I always get annoyed when I hear people talk about how women gain weight after they get married like they got their man and then they got lazy. It's not that, it's that we then spend time doing comfortable things like staying in and watching tv together, or spend time when you're dating going out to dinner all the time and the movies (popcorn, candy, coke). Don't forget that our metabolism naturally slows down when we get older.

And finally, pregnancies, my friend. You and I have had a boatload to keep our bodies at higher weights.
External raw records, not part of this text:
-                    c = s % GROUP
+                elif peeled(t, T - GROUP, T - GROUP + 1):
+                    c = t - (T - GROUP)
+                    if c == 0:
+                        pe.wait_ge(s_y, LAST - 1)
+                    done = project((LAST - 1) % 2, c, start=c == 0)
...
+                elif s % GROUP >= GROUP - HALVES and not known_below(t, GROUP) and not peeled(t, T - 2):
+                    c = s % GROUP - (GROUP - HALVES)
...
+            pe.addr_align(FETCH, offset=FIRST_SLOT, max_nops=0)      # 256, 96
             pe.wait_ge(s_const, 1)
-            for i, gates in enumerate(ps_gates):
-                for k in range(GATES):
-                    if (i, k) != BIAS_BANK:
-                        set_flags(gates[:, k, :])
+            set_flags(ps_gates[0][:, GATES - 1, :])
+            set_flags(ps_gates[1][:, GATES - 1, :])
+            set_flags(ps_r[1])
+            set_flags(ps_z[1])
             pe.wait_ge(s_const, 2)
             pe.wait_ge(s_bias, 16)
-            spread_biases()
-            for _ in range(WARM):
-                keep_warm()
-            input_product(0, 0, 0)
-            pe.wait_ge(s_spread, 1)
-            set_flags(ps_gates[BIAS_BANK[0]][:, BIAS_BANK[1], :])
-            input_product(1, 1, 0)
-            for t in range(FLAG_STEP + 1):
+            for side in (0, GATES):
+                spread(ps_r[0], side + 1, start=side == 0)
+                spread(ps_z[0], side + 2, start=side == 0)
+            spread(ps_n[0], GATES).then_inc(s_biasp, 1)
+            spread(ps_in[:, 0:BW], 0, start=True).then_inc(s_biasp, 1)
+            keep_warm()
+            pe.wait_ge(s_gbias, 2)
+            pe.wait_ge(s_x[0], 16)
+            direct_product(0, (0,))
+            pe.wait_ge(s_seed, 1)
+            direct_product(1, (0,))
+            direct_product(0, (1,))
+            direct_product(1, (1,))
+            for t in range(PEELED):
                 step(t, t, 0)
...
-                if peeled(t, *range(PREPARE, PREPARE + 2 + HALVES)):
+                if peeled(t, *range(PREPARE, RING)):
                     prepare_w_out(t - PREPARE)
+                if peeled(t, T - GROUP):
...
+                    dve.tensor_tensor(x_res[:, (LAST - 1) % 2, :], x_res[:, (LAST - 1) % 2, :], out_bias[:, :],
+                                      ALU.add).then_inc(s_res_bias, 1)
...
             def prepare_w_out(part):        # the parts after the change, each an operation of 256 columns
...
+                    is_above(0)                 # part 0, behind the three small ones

You should still be gentle with yourself because your body may still be rebounding.

So make a cheese and pepperoni platter for your cookout (is that Atkins? I'm a wwer) and I'm sure your hosts will understand, especially if they're on a plan themselves. The BBQ will not fall apart without your potato salad, no matter how good it is. Stop being angry with yourself, and find a small success to smile about today. You've already lost 35 pounds right? You're going to be great.